ミドルを中心とした超~中距離の蹴り合いは互角の展開。圧倒的な攻撃力とラッシュ力の安保選手ですが、松岡選手はしっかりカウンターを狙っている気配で、中々打ち合いにはなりません。
しかしその均衡を崩して、ガッツリ踏み込んだ安保選手のワンツーが松岡選手を捉え、1ダウンを先取。そのまま2ダウン目を取りたい安保選手だが、しっかり立て直して、ミドルで距離をとる松岡選手が安保選手の構成を許さず、1ラウンドは終了。
そして2ラウンド目は、立て直した松岡選手が安保選手に圧をかけるタイミングが多くなる。
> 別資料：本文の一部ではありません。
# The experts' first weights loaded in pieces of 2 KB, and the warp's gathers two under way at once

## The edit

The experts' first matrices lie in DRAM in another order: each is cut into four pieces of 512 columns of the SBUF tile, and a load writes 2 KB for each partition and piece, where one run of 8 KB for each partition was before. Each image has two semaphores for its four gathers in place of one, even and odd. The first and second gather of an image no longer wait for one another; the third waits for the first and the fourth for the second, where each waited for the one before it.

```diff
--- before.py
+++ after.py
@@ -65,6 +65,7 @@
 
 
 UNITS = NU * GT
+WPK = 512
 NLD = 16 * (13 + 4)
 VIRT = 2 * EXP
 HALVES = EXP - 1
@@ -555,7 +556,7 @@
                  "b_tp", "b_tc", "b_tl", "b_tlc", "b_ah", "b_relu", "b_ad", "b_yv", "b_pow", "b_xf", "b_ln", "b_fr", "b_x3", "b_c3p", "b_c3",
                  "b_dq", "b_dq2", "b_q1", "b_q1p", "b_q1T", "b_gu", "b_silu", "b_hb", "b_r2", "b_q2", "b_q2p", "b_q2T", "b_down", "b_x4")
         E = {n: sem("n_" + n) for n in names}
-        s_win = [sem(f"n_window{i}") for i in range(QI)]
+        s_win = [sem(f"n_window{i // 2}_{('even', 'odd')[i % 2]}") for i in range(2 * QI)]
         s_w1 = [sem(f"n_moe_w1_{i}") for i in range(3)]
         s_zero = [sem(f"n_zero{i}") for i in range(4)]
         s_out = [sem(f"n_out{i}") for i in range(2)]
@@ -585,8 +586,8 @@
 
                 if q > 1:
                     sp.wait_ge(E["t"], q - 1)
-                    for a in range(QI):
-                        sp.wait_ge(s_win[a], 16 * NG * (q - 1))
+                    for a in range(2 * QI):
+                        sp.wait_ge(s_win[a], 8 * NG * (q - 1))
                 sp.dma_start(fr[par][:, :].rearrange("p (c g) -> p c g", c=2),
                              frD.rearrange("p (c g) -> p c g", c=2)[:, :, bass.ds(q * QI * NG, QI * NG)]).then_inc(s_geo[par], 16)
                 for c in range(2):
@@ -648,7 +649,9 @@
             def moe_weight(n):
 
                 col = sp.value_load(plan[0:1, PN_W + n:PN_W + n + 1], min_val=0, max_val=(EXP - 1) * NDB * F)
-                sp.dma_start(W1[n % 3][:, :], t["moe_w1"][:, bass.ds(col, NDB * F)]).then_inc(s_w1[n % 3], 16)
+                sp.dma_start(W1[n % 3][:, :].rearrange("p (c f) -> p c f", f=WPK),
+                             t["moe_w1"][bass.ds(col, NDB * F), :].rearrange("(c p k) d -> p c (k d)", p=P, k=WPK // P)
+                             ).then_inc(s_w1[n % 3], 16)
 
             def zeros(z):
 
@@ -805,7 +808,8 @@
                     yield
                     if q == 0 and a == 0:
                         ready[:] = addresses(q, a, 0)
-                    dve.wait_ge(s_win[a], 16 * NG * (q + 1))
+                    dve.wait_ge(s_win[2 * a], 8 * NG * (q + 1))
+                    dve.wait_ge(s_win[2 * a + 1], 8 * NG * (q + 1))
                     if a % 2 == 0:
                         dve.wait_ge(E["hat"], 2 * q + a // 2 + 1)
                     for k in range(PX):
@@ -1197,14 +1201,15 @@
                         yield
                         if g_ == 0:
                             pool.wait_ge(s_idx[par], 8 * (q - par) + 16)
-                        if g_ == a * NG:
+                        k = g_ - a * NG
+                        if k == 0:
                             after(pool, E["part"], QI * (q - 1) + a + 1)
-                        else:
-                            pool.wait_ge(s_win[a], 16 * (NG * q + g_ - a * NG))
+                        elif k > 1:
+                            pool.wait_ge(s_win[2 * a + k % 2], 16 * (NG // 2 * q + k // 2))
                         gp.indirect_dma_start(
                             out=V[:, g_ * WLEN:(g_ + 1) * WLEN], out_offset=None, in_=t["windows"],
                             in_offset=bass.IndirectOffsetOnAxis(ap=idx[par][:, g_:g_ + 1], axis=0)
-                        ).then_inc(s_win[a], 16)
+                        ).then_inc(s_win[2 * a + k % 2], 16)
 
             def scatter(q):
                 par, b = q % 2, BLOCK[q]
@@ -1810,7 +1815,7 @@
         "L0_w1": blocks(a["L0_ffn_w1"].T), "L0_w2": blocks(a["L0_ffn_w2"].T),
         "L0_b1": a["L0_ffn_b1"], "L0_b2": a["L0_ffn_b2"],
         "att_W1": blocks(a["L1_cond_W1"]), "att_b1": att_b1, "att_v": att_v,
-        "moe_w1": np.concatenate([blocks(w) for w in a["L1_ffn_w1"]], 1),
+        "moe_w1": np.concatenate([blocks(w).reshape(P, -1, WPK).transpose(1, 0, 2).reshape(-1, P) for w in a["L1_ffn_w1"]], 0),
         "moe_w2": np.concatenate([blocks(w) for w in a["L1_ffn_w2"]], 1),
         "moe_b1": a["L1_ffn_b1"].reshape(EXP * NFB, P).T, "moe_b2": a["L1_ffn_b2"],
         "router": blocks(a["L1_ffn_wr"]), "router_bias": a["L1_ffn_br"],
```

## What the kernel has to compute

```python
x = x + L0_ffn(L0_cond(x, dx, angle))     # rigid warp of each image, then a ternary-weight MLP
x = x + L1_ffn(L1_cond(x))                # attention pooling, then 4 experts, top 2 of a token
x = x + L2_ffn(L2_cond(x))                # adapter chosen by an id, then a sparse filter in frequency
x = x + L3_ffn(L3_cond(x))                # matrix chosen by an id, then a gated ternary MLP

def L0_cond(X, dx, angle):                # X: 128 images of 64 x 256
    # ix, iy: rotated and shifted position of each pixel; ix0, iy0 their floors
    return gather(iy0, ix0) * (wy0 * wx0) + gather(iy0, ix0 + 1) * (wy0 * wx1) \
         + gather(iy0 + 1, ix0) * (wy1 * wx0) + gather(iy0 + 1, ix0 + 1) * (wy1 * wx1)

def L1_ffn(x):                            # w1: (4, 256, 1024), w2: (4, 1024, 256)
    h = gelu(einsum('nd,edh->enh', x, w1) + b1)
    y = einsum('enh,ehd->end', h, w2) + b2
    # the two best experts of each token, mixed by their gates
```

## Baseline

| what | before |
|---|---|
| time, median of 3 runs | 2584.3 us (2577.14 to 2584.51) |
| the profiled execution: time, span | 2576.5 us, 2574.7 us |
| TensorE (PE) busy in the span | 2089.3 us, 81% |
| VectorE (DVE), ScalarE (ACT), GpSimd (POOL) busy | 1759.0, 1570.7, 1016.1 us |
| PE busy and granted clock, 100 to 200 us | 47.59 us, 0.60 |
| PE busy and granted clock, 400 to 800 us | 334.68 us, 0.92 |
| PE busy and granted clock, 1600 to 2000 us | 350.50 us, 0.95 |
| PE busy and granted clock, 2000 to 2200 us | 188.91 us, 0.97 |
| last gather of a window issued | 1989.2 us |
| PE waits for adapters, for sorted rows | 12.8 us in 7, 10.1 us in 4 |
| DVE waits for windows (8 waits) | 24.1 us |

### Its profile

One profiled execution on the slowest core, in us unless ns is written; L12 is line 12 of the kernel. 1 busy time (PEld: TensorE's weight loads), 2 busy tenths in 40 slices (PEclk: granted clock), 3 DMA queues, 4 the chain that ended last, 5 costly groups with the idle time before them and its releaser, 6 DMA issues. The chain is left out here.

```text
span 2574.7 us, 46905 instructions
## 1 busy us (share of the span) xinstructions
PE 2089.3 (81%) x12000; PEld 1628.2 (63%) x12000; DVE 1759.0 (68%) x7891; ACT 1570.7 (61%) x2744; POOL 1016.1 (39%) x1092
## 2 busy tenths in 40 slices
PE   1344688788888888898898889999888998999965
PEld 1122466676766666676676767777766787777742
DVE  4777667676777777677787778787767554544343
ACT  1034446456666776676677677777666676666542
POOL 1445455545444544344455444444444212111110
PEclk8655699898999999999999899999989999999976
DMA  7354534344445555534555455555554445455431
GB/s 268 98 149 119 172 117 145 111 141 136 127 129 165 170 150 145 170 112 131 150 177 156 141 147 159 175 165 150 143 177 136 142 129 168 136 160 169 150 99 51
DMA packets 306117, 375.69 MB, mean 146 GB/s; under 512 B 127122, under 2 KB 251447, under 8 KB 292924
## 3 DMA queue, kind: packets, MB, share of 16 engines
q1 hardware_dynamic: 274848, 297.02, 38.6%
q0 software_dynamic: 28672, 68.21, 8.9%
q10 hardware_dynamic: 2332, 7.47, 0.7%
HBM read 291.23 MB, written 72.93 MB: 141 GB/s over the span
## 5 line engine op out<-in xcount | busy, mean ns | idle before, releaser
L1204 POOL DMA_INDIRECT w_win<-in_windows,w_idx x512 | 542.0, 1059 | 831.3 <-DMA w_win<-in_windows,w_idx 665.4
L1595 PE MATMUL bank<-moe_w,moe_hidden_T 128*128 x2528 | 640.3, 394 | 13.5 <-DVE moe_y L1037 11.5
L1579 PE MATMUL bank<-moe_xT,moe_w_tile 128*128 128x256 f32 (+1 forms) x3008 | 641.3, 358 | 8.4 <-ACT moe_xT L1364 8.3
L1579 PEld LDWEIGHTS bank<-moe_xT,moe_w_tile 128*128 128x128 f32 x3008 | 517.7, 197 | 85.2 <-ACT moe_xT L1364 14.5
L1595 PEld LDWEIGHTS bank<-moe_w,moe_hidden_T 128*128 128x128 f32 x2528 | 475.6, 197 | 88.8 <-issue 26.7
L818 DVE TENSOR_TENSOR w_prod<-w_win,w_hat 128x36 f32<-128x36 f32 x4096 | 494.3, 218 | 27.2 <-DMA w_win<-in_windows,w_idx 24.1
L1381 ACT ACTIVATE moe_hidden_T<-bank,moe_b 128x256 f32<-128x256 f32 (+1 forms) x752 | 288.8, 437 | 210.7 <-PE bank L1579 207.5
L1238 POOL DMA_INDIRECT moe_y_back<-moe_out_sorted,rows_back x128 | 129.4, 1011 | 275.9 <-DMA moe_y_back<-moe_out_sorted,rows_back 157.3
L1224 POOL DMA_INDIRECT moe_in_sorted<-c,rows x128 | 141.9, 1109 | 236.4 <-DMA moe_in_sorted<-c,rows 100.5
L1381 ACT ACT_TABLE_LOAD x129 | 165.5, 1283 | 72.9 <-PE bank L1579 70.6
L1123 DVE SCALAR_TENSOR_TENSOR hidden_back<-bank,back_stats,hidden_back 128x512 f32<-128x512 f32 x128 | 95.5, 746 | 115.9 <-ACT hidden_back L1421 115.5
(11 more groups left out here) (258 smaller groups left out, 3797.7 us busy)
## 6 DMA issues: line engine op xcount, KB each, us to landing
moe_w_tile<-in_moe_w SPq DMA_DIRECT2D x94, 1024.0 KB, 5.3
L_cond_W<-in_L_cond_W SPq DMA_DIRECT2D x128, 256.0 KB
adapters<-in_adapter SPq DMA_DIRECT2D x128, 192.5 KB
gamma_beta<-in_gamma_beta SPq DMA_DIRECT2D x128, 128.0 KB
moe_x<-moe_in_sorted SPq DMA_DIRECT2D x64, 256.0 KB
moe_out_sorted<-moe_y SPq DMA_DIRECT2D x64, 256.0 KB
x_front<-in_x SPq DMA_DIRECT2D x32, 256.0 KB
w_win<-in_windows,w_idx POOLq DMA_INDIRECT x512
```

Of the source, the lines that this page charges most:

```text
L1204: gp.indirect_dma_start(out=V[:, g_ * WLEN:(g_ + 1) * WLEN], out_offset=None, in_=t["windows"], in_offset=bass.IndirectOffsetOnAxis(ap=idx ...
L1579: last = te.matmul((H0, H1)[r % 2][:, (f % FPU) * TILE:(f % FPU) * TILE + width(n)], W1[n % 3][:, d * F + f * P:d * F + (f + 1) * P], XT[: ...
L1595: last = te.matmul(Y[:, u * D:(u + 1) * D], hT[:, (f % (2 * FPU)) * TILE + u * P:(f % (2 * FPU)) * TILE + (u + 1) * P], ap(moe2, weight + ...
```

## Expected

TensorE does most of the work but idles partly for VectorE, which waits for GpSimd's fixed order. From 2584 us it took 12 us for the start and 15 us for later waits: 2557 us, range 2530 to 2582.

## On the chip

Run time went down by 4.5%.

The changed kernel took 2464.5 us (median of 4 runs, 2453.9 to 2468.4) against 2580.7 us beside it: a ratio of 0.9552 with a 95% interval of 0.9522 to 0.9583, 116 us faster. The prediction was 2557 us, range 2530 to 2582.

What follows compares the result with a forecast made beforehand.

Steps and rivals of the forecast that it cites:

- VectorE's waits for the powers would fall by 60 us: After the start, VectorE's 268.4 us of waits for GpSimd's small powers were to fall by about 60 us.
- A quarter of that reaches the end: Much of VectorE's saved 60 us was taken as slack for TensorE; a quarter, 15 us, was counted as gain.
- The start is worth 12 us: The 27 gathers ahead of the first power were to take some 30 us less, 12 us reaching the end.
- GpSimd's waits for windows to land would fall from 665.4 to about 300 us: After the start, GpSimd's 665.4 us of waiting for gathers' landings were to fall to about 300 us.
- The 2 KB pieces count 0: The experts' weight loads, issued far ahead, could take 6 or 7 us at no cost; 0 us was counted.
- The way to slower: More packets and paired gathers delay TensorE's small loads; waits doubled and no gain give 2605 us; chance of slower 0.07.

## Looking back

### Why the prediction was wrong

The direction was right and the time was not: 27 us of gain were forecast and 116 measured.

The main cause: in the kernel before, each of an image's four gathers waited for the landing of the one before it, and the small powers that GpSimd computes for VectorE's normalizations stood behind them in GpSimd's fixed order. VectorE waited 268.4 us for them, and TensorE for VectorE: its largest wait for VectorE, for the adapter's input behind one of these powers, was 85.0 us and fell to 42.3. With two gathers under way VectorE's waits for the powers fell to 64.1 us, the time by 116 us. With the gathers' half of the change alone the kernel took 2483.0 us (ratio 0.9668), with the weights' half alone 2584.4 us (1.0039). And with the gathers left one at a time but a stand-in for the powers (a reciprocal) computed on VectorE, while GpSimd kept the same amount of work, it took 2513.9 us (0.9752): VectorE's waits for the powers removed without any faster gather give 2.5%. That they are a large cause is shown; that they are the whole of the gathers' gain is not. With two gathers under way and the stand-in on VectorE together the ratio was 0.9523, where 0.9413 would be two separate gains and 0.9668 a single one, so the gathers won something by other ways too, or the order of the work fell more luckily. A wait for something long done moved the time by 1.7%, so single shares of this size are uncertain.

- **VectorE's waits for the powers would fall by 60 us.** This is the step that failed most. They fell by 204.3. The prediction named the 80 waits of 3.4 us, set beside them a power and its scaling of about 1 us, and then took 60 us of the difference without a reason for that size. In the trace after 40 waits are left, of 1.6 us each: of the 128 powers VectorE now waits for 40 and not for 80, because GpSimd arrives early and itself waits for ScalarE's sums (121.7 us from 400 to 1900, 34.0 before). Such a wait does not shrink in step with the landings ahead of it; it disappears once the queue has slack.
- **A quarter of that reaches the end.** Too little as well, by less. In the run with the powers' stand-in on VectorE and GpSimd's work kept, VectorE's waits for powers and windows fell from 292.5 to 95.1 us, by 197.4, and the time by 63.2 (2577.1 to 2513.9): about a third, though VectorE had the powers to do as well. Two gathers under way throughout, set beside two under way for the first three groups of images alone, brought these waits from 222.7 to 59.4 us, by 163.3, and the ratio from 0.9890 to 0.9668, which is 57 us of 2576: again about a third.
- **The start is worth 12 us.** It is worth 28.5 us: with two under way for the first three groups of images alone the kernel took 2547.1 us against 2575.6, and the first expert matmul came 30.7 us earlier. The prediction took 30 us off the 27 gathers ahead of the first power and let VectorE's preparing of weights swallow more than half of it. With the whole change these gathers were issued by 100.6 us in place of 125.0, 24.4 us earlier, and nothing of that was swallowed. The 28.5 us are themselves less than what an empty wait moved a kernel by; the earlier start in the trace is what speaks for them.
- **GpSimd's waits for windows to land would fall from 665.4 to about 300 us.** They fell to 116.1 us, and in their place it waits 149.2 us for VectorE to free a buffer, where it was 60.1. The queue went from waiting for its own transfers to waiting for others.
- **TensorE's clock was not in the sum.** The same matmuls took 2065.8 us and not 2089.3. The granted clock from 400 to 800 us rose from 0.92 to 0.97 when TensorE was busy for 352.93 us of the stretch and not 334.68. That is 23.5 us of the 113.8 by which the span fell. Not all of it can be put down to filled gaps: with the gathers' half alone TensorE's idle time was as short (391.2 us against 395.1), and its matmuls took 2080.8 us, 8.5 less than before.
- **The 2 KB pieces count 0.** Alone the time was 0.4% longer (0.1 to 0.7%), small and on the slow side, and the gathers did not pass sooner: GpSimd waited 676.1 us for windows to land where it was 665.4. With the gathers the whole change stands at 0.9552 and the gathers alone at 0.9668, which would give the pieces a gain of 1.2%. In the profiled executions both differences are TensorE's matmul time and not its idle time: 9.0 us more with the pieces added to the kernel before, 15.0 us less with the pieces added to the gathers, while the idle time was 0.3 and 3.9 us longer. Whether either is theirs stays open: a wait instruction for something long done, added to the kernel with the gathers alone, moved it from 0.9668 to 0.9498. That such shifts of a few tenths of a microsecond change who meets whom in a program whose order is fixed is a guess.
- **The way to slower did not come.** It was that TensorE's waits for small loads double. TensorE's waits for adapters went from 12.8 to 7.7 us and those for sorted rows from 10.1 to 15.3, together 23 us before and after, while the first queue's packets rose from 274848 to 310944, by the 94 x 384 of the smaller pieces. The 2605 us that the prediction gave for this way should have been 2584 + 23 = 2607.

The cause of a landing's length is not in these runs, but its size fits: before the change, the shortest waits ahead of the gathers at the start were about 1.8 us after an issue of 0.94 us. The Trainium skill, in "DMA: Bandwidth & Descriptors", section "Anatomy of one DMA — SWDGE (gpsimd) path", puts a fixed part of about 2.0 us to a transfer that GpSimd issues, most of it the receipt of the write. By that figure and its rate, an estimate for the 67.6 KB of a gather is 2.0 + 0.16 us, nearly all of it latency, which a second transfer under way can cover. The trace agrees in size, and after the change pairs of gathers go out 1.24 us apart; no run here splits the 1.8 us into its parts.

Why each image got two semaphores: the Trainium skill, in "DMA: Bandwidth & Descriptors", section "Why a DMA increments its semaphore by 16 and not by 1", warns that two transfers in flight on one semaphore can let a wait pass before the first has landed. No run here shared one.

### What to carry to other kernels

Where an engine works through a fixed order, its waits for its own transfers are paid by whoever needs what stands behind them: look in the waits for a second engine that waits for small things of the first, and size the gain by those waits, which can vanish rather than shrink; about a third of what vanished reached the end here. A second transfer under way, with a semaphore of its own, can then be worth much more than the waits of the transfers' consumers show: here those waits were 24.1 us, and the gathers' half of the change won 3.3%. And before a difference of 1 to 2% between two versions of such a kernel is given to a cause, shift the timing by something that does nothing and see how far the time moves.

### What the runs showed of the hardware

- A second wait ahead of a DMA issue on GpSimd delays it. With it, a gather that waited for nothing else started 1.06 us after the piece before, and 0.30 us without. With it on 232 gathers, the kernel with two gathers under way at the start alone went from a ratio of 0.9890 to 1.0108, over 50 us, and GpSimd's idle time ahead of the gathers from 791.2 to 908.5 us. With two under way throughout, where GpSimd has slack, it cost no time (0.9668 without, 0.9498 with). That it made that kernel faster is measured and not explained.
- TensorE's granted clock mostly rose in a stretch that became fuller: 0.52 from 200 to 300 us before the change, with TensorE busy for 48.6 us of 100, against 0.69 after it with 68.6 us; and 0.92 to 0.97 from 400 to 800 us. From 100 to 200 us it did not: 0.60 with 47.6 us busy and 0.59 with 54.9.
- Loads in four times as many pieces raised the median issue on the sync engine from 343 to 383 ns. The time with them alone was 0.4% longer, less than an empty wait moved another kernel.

しっかり見てカウンターを狙う松岡選手の圧に、安保選手は入りづらそう。時折、殺傷能力の高いパンチが交錯するも、お互いにクリーンヒットを許さない。バチバチに手数が多いわけではないが、お互いの「出さない攻撃」が交錯し、緊張感のある展開。両者互角の状態で、2ラウンド終了。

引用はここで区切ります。